Last night we went to Government Bar for the launch of the third issue of Icon Magazine. Huge mock-ups of the third issue’s cover were all over the place; the cover photo features Borgy wearing only a pair of skimpy briefs and a wide smile. Many of the guys already milling around the dance floor were excitedly waiting for the cover boy to make an appearance. Almost everyone was giddy with anticipation; all except me. I’m not really as gaga over him as I am over Brent Javier but that’s because I had no idea how gorgeous he was in person.

Until I bumped into him later that night.

He was with three model-thin girls by the bar. My friend Edsel (who’s also with Icon) was already drunk; when he saw Borgy he whipped out his camera and approached him.

“Hi, excuse me, Borgy. Can I take a picture with you and my friend here?” And he points at me.

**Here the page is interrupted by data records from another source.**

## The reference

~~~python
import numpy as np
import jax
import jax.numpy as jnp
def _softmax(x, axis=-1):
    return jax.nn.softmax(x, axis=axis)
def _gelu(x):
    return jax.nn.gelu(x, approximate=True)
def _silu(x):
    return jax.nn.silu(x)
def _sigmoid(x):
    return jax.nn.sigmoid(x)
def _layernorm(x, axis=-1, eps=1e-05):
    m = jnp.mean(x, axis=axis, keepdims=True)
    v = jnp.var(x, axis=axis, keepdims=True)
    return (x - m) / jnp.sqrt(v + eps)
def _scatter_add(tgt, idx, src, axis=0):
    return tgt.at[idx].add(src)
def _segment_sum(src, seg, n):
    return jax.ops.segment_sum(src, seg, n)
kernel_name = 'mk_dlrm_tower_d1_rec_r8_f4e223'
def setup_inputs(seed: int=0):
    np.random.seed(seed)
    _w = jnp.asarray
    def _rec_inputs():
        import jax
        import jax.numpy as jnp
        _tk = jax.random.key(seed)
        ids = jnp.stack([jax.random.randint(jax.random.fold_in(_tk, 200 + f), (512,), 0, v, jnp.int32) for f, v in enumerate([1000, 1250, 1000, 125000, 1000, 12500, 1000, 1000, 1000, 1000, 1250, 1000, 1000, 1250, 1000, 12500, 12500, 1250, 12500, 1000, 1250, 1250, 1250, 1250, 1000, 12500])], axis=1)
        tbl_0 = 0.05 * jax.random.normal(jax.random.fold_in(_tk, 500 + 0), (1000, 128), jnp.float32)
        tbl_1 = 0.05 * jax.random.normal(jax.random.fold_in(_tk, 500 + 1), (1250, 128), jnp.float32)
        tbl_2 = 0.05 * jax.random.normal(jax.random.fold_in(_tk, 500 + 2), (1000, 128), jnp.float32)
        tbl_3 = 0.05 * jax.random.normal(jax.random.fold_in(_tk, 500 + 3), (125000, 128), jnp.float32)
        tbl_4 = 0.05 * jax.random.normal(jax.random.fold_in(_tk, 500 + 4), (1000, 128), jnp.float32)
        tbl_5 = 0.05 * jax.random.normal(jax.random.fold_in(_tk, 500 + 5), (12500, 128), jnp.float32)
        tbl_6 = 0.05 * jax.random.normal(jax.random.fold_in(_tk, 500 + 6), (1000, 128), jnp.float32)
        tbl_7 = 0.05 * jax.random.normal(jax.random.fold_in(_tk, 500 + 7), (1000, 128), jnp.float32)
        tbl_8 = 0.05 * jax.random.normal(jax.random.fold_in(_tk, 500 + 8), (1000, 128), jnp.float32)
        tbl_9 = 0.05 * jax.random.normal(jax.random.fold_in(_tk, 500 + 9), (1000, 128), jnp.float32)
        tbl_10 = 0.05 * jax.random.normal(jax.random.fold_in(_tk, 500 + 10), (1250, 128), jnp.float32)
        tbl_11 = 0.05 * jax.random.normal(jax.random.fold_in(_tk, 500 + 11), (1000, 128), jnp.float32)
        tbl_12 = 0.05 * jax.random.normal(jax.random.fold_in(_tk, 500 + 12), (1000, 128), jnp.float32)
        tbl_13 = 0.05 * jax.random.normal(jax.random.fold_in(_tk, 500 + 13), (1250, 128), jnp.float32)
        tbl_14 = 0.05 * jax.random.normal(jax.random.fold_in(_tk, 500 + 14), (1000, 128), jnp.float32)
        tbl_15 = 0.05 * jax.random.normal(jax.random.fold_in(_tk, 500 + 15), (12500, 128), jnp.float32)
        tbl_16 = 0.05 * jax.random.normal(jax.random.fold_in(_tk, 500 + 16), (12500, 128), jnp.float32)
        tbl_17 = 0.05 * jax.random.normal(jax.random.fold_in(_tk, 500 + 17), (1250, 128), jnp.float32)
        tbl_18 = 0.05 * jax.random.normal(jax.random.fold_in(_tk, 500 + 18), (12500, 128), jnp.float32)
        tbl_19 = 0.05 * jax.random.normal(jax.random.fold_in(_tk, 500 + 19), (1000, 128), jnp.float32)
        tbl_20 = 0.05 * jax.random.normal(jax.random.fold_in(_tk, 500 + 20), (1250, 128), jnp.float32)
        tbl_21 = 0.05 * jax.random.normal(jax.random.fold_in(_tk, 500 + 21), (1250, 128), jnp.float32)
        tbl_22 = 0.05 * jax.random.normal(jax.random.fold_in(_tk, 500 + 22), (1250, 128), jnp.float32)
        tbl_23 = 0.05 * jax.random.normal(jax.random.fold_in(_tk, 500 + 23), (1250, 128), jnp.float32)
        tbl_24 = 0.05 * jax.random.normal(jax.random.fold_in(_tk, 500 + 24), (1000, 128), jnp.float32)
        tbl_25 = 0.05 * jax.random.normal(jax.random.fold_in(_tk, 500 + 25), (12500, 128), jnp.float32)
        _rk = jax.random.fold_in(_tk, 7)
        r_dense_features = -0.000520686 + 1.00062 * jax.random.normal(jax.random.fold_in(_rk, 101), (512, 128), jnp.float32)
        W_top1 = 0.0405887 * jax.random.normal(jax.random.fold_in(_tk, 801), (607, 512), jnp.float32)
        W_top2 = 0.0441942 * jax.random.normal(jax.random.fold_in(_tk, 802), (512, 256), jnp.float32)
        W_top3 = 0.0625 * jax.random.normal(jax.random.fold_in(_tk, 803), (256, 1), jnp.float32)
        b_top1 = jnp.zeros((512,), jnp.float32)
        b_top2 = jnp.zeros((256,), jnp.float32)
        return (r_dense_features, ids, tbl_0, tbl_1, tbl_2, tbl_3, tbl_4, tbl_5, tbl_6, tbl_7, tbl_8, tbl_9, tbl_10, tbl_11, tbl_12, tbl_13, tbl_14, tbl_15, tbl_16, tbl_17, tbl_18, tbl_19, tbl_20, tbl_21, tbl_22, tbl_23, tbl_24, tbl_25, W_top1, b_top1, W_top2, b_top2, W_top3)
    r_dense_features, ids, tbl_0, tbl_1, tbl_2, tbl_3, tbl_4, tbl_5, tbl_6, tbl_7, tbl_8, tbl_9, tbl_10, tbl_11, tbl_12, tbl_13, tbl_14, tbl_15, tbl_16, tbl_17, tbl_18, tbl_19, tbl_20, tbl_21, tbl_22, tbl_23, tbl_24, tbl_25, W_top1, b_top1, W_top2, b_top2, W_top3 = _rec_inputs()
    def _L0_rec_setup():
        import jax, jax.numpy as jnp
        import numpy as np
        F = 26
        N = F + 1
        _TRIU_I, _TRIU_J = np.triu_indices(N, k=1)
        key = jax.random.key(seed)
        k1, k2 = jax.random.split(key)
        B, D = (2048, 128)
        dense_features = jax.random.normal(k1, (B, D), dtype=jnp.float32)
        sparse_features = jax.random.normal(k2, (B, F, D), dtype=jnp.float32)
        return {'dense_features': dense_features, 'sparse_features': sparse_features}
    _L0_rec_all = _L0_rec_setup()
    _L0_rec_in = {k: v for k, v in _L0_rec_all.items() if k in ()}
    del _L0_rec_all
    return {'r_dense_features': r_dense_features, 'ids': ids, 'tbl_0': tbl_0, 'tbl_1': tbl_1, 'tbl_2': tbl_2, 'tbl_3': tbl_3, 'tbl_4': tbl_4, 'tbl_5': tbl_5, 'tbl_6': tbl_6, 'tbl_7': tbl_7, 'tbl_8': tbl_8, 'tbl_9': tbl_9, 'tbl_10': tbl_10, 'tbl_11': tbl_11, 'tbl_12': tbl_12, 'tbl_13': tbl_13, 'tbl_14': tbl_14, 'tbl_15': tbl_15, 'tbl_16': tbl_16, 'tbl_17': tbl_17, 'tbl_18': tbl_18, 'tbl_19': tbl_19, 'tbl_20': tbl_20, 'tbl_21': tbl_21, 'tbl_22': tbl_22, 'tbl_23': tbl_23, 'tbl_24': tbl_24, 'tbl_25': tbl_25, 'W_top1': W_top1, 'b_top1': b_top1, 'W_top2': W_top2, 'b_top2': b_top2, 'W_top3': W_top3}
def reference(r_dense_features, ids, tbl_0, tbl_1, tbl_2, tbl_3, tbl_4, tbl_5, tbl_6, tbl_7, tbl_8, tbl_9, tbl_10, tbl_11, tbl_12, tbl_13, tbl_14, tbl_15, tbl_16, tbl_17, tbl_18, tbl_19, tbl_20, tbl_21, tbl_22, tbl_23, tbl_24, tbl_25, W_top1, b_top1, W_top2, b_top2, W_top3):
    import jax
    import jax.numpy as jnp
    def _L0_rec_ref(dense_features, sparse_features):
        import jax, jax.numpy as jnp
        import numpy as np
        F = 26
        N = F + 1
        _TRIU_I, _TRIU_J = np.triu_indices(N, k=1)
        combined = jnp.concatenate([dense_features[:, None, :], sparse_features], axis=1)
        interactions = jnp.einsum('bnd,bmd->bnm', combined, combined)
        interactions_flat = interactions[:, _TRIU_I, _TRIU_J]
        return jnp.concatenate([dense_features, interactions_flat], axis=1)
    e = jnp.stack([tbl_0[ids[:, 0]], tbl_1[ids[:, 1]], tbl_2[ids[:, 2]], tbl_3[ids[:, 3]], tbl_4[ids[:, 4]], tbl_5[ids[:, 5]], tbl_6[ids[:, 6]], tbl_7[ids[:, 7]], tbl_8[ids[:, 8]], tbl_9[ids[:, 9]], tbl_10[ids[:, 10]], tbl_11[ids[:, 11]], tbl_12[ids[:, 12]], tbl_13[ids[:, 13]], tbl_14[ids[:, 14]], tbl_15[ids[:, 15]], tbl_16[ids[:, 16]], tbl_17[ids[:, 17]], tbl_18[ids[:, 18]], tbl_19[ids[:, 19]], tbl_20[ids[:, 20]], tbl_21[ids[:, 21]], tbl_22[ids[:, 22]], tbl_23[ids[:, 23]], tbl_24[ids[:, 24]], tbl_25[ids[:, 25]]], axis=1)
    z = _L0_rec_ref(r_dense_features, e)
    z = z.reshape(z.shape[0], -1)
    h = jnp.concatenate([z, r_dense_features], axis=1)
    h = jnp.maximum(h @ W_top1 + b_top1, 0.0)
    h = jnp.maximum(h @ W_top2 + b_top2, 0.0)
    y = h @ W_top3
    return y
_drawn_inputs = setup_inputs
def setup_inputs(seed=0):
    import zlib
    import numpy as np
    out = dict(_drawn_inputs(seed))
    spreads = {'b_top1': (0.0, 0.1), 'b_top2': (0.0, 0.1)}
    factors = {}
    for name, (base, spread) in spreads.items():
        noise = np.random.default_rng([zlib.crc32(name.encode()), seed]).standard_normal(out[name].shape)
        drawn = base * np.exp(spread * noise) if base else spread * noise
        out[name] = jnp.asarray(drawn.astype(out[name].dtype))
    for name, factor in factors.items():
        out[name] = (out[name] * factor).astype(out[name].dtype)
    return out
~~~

Aba, gawin pa akong excuse?!

We posed. After Edsel snapped the photo, Borgy turned to me and said, “Now it’s my turn to take a picture of you.”

Whaaaa—?!

He pointed at my chest. “I just looove your t-shirt!” he said. “I noticed it immediately when I came in. I’ve been staring at it the whole night.”

Borgy, staring at me?! In a gay bar?! Okay, staring at my t-shirt, pero shet! Shet! SHEEEEET!

* swoon *

So he asks me to hold still while he took a picture of my shirt. Leigh gave me that t-shirt as a gift when she came back from her Bangkok trip. It says “It’s a Dog Eat Dog World” and there’s a picture of three dogs forming a chain, one dog eating the other’s rear end and so forth.

After Edsel took another picture of us, we said thanks and goodbye to him. “Ok dude, be cool,” he told me as he shook my hand. All I could do was give him a thumbs up (yaaak, how butch!) and say, “Thanks!”

Haaaayyy! What a gorgeous boy! Thank you very much for the t-shirt, Leigh. Next time I shop I should drag you along.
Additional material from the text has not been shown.